You are responsible for the course of your own life. From Jeff Thomas at internationalman.com:

In 1987, Levon Helm, a former cotton farmer from Arkansas, sat brooding in his yard, trying to describe why his apparent success had turned to near-bankruptcy:

“Well, it’s hard to put your finger on. You get behind financially and once you get behind financially, you seem to get behind spiritually. And your luck turns against you.”

Levon’s perception of his situation is a common one. He had become quite successful, but had never learned to understand more about economics than, “If you got it, spend it.” As a result, throughout his life, he repeatedly found himself in monetary difficulties. He habitually lived in the moment and didn’t invest much time analysing what his actions would need to be to assure a sound economic future. Unfortunately, his approach to his future is, to a great extent, the approach of the vast majority of people.
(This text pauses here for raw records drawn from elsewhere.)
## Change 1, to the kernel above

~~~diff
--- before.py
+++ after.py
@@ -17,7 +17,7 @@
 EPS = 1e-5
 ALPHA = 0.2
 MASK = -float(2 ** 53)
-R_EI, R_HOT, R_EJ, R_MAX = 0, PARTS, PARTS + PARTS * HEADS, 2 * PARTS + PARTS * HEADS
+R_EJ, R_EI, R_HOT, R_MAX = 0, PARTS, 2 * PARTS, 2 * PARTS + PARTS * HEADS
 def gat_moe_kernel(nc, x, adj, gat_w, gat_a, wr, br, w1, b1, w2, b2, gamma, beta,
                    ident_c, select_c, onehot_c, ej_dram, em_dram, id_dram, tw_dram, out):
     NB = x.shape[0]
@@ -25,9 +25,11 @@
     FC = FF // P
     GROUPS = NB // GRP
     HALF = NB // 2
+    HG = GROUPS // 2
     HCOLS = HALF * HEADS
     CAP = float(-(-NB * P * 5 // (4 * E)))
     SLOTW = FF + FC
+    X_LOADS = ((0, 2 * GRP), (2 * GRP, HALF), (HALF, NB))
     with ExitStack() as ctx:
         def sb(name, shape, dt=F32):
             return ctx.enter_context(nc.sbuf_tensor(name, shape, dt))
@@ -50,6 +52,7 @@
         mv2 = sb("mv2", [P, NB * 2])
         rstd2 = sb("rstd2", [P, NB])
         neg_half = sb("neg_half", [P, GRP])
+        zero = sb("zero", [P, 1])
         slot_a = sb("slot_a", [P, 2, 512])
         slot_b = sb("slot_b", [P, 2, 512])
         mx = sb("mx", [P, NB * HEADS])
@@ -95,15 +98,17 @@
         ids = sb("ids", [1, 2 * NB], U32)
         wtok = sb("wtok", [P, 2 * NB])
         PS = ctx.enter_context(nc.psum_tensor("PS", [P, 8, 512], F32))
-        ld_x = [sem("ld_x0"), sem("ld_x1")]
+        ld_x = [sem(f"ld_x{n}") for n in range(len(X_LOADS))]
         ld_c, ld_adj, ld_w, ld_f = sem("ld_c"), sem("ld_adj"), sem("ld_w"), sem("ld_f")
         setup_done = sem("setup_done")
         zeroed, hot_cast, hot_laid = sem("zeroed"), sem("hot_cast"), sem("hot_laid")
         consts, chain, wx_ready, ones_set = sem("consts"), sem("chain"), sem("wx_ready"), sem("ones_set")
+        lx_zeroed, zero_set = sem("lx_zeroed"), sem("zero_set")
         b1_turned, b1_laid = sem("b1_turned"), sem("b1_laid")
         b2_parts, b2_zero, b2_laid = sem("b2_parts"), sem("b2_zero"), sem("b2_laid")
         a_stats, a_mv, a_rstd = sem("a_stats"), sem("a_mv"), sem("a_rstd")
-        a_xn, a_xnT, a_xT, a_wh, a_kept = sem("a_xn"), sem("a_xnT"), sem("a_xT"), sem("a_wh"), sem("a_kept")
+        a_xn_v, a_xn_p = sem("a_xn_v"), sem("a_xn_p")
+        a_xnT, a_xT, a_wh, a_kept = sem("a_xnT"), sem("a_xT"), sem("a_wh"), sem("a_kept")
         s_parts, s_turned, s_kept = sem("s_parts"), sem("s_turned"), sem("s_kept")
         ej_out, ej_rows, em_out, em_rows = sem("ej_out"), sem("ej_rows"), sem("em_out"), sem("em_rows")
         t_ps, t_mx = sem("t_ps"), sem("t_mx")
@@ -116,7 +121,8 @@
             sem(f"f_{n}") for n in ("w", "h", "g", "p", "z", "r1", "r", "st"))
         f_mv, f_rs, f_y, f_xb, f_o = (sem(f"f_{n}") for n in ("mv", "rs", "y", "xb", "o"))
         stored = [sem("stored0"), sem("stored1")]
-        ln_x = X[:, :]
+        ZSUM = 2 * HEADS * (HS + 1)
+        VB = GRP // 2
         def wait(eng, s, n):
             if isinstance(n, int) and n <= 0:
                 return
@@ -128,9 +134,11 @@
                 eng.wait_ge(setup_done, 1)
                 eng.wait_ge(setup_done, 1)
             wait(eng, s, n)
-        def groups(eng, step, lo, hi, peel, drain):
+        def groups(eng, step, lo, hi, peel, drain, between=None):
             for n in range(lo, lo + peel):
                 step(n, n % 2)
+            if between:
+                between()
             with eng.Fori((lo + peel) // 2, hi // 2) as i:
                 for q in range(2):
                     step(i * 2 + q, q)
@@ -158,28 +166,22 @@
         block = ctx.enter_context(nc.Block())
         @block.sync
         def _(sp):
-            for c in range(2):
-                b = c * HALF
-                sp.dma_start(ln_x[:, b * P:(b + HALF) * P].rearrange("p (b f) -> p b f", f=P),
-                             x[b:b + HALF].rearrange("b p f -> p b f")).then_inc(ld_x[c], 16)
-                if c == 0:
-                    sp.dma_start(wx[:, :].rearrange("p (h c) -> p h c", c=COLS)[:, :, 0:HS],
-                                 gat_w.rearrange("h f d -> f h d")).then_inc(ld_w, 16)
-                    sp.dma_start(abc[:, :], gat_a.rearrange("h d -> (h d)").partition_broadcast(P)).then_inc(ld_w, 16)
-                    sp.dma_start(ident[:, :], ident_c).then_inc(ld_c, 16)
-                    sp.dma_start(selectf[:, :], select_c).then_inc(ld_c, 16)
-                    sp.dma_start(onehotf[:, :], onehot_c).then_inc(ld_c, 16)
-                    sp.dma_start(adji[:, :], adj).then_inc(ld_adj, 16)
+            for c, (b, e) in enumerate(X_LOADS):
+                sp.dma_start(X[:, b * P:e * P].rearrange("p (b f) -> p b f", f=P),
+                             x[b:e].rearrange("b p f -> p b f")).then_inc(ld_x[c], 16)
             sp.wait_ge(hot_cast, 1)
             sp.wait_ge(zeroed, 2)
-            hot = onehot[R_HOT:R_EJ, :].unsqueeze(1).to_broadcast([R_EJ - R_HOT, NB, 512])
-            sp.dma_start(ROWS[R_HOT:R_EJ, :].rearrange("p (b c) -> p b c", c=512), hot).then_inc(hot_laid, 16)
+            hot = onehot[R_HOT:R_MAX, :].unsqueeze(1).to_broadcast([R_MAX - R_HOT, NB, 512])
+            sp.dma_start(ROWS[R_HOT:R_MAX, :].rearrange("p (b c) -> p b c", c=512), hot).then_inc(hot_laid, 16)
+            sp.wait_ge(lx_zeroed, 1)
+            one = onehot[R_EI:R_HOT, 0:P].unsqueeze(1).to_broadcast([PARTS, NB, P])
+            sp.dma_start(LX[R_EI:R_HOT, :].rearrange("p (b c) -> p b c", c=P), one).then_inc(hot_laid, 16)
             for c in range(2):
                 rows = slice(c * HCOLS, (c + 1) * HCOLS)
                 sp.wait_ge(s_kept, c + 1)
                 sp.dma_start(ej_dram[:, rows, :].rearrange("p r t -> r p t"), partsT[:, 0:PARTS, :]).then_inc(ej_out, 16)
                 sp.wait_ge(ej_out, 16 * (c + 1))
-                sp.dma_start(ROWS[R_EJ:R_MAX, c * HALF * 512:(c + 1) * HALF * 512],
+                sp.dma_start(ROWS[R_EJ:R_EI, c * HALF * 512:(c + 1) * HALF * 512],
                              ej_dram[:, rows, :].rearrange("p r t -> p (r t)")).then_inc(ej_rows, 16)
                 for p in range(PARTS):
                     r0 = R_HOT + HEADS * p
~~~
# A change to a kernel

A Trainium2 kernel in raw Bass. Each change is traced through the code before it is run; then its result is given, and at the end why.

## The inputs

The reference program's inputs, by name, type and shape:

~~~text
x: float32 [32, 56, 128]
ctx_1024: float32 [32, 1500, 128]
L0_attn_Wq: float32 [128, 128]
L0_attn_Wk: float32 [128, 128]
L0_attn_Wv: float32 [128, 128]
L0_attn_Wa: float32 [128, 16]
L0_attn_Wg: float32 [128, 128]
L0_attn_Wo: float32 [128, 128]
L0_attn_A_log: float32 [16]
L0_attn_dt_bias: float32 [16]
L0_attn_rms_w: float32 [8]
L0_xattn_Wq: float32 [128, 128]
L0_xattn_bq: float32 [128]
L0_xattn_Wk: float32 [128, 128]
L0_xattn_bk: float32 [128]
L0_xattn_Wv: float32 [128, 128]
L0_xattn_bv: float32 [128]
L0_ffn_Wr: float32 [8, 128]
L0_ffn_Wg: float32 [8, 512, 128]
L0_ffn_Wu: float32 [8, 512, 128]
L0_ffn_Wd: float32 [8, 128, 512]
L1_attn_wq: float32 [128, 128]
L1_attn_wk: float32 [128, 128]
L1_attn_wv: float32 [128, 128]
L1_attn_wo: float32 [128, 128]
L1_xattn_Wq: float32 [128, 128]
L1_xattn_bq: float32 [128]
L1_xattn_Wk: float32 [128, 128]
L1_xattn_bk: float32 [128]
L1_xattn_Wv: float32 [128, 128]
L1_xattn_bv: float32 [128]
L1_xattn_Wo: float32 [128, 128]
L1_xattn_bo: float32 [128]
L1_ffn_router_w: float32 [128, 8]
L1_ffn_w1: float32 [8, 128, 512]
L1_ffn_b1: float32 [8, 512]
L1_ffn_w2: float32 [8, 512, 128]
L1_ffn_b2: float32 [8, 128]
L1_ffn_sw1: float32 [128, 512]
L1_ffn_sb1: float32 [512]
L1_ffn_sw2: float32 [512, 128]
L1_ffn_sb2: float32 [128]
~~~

Let’s take his comments one sentence at a time:

“Well, it’s hard to put your finger on.”

In this comment, Levon begins by stating that he doesn’t really understand what’s happened to him. As someone who hasn’t given much thought into the subject of economic study, his personal outcome is a mystery to him—impossible to fathom.

“You get behind financially and once you get behind financially, you seem to get behind spiritually.”

He then relates a basic truth—that a by-product of financial decline is a spiritual decline. Morals are often compromised in order to survive the financial debacle and, frequently, a sense of emptiness and failure takes over.

“Your luck turns against you.”

In this last statement, he disavows any personal responsibility for either his monetary problems or any human action that he might have taken that could have corrected the situation, since the elusive and incomprehensible “bad luck” has taken control—a force that he believed he could not have overcome.

And so, Levon led a life of repeated success and loss, never learning that, from the outset, the course of his economic life was of his own making. Had he chosen to understand and anticipate economic events and adjust for them, he could have taken charge of his financial life. Instead, he became a casualty of those events.

Unfortunately, his entire problem could be defined as a lack of human action.